Oggi in aula nel processo per depistaggio contro i generali dei Carabinieri Pellegrini e Tersigni
L'infiltrazione in Cosa nostra per conto della Dia e cercare di catturare Bernardo Provenzano; le informazioni raccolte sulla strage di Capaci ed il ruolo di soggetti esterni a Cosa nostra; il progetto di attentato contro il giudice Leonardo Guarnatta. Sono questi i principali argomenti affrontati durante la deposizione del collaboratore di giustizia Pietro Riggio, sentito oggi davanti al Tribunale di Caltanissetta, presieduto da Francesco D'Arrigo. Il processo è quello a carico dei due generali dei Carabinieri applicati alla Dia, Angiolo Pellegrini e Alberto Tersigni, accusati di depistaggio, e l'ex poliziotto Giovanni Peluso, imputato di concorso esterno in associazione mafiosa.
Secondo l'accusa, rappresentata dal pm Pasquale Pacifico, i due ufficiali oggi in pensione, avrebbero depistato le indagini per riscontrare le dichiarazioni dello stesso Riggio, all'epoca loro confidente, intralciando, così, il lavoro dei pubblici ministeri, che stavano cercando riscontri alle dichiarazioni in particolare sulla strage di Capaci.
Riggio, ex agente della Polizia penitenziaria, venne arrestato il 10 novembre del 1998 con l'indagine "Grande oriente" scaturita dalle dichiarazioni dell'infiltrato in Cosa nostra Luigi Ilardo. L'imputazione all'epoca era di concorso esterno in associazione mafiosa, reato derubricato in Appello in favoreggiamento aggravato.

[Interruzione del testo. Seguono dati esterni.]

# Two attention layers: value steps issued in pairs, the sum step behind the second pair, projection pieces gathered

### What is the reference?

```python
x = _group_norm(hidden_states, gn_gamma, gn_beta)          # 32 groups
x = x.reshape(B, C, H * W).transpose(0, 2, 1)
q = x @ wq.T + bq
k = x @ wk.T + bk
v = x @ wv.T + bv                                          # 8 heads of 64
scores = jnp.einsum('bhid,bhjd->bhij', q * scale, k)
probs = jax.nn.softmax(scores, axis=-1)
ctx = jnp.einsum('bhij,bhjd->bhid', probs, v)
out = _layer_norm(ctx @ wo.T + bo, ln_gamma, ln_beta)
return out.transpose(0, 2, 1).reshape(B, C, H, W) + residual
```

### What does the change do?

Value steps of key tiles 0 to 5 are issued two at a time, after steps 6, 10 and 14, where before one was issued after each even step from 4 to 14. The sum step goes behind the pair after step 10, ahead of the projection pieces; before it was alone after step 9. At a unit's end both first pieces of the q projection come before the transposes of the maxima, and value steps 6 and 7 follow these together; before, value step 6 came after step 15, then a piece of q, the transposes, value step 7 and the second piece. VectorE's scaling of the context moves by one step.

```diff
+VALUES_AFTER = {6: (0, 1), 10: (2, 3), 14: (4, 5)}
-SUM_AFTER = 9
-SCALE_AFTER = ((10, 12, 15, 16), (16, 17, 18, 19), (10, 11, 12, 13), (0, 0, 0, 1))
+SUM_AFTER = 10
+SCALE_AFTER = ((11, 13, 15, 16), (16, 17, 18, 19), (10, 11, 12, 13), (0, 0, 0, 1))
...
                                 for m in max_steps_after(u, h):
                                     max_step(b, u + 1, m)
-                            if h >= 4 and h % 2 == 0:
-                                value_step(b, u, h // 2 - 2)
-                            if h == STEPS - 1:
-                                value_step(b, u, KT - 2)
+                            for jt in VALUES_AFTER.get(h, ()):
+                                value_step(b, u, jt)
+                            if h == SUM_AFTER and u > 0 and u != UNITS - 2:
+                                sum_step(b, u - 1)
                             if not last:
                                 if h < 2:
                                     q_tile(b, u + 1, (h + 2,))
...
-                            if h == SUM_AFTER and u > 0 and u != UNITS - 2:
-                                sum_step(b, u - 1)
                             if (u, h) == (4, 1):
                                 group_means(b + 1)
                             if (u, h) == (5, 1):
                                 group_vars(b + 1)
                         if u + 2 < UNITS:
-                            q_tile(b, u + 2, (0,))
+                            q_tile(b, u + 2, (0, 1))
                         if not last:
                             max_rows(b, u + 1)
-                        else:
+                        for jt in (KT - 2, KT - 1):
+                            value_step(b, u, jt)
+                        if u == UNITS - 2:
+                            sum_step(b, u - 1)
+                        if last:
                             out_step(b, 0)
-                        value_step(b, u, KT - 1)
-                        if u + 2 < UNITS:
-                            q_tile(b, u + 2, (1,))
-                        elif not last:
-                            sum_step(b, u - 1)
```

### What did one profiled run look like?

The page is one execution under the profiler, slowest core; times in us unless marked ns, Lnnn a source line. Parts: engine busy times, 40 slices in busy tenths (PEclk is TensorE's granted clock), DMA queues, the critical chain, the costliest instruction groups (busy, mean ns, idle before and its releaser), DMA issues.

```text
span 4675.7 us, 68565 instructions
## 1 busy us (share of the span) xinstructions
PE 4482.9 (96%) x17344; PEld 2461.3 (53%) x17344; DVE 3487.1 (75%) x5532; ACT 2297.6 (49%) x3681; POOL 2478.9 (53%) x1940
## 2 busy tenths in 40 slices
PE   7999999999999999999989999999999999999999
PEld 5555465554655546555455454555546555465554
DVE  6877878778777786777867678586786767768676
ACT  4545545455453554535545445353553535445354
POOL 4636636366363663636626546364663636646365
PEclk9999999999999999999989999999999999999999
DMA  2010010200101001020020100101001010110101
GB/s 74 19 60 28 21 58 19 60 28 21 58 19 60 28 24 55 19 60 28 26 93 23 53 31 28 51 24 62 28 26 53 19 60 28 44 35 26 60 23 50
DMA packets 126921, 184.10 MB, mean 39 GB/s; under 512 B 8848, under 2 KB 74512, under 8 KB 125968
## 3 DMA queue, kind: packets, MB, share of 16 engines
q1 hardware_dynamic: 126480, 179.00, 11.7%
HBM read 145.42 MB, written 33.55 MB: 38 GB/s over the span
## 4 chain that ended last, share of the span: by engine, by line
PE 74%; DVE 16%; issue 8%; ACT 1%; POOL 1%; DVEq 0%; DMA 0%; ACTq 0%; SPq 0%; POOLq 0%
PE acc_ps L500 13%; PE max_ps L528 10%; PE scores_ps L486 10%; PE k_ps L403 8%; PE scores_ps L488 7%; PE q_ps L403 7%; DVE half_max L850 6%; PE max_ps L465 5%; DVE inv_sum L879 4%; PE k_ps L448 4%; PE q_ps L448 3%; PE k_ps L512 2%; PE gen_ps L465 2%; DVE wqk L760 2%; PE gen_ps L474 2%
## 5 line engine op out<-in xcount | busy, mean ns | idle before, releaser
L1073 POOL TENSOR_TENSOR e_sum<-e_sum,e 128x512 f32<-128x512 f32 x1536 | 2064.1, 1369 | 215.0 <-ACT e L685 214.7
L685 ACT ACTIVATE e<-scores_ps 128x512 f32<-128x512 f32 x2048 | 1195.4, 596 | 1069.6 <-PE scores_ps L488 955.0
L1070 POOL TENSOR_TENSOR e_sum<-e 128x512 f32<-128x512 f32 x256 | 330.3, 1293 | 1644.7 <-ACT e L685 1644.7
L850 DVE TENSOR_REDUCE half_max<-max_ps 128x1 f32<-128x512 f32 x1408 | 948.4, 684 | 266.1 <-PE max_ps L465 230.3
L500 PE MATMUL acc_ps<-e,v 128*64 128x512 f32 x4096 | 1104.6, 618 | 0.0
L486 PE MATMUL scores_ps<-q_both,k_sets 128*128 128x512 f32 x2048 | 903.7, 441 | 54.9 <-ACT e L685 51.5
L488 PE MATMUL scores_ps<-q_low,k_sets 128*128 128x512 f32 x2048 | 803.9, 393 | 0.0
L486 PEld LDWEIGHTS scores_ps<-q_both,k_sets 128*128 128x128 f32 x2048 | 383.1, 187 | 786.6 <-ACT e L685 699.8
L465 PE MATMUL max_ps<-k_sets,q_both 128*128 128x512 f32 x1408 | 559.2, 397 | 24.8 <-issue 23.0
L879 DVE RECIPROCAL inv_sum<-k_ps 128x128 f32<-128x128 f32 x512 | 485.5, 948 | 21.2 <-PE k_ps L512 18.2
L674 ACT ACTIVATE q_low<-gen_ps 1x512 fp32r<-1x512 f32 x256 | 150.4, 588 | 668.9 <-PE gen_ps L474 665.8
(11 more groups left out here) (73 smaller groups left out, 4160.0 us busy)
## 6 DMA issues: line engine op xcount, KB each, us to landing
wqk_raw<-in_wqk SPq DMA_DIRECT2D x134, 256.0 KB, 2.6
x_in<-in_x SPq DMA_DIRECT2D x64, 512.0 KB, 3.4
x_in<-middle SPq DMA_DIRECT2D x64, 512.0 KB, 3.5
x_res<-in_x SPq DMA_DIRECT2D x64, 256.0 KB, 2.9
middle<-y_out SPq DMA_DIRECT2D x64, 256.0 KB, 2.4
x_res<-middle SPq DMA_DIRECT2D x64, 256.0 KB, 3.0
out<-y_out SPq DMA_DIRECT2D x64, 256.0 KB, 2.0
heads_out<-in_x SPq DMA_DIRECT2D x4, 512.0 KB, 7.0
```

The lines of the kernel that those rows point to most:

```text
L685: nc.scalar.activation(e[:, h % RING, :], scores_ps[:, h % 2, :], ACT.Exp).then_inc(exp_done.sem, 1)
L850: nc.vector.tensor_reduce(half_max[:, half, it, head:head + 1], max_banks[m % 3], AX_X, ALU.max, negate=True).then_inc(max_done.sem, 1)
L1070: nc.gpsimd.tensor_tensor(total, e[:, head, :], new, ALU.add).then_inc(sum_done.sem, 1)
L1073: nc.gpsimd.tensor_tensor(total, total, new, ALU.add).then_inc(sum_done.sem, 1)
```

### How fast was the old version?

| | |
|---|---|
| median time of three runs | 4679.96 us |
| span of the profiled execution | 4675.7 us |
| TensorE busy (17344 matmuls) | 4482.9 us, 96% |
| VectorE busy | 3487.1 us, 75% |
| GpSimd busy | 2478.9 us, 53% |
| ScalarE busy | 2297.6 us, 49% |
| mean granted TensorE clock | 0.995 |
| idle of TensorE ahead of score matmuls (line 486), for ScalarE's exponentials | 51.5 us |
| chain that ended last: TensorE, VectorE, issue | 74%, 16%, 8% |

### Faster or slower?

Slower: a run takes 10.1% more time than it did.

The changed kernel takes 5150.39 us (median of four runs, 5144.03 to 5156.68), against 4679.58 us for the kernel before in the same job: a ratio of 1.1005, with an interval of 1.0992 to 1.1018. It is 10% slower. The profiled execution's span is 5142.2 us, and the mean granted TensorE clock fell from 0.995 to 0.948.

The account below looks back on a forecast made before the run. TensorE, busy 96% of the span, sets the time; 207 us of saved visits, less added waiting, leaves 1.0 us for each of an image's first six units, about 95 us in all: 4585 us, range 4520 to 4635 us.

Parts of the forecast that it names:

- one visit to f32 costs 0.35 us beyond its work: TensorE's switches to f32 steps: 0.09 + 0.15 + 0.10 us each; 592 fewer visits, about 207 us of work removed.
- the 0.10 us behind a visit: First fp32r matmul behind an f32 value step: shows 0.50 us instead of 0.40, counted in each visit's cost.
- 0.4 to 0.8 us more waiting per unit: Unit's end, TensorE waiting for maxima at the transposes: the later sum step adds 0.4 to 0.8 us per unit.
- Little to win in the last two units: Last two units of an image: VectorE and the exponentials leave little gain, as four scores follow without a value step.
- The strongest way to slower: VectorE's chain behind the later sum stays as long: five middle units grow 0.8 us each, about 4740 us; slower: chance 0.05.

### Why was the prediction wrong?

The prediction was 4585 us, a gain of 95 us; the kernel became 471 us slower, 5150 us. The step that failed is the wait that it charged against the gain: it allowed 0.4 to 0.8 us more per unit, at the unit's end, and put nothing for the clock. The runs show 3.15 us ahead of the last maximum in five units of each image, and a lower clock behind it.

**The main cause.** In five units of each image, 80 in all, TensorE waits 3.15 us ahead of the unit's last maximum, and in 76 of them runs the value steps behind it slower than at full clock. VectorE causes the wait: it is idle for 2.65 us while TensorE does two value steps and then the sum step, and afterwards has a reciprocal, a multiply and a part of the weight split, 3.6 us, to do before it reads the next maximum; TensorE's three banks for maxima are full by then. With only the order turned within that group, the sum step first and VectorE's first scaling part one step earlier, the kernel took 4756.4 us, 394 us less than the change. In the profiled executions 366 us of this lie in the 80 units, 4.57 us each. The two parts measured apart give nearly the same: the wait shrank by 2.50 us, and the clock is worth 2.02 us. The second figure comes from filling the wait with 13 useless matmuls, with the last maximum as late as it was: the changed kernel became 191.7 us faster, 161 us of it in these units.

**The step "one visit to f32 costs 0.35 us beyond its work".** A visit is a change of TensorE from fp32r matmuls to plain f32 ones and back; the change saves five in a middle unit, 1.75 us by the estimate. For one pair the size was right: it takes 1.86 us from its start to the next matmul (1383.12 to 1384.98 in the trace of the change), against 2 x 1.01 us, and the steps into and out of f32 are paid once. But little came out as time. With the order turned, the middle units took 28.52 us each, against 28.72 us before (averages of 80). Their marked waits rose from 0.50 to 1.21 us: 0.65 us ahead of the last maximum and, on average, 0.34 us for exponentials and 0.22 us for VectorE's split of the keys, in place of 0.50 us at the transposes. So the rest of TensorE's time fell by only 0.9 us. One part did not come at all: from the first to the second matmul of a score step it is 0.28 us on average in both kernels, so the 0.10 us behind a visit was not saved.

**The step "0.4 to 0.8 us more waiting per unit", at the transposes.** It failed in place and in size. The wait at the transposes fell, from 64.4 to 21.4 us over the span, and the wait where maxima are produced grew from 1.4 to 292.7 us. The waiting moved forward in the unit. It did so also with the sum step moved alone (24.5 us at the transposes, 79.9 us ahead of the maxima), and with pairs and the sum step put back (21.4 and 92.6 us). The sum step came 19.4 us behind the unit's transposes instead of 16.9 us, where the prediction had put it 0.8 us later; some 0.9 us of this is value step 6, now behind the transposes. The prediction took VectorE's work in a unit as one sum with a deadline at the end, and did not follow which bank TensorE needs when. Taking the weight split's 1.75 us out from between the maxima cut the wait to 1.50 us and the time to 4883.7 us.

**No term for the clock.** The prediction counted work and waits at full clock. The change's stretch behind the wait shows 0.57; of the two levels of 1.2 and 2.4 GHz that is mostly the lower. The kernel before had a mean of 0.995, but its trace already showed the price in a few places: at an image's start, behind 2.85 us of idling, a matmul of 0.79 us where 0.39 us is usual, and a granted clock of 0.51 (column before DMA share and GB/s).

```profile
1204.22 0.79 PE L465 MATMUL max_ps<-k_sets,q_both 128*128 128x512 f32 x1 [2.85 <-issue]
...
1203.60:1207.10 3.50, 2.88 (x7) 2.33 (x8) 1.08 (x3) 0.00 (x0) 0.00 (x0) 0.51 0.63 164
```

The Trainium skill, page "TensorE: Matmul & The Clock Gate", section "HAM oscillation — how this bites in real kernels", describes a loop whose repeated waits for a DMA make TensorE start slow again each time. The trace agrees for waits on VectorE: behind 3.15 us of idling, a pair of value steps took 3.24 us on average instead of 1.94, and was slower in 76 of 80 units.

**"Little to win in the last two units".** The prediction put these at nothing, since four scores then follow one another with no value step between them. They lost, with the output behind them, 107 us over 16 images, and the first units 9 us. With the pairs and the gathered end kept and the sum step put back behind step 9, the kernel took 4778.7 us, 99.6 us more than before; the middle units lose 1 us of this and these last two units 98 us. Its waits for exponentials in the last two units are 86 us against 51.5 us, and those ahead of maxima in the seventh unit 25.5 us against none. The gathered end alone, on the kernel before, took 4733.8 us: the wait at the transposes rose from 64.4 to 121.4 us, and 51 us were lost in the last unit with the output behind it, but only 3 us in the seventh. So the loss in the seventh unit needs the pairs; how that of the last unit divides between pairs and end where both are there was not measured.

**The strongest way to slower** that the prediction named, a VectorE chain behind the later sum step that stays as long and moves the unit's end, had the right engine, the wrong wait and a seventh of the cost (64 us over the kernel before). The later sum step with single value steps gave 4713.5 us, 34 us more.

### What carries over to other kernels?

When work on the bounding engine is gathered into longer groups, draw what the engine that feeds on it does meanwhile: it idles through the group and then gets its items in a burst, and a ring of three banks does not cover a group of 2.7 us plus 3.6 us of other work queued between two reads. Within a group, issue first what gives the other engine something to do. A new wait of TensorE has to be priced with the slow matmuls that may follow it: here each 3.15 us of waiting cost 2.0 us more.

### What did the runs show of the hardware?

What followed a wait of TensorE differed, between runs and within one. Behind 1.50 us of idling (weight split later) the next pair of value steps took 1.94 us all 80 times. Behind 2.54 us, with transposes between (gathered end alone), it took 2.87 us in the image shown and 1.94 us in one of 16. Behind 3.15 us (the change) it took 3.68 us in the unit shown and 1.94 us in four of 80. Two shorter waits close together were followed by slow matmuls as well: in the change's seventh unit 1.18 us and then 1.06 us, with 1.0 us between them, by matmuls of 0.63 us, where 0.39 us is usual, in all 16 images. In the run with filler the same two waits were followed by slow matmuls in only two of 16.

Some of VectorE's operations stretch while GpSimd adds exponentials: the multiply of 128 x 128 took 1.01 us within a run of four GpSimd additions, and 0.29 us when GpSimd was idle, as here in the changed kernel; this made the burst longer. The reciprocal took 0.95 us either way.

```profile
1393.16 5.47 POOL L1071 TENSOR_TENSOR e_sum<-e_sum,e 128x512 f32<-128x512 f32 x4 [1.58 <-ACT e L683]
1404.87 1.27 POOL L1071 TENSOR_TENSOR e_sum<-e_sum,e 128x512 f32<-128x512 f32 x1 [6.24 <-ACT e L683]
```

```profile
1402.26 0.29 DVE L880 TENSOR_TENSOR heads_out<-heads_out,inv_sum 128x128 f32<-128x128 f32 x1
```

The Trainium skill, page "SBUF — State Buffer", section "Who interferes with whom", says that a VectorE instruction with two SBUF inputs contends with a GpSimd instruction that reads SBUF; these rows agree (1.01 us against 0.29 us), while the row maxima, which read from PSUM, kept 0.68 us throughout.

Rispondendo alle domande del pm Pasquale Pacifico, il collaboratore di giustizia, ha riferito ciò che ha vissuto durante il periodo di detenzione nel 2004. Al tempo si trovava in carcere dopo essere stato arrestato per l'operazione "Itaca bobcat" per associazione mafiosa ed estorsioni tra il 2000 e il 2003.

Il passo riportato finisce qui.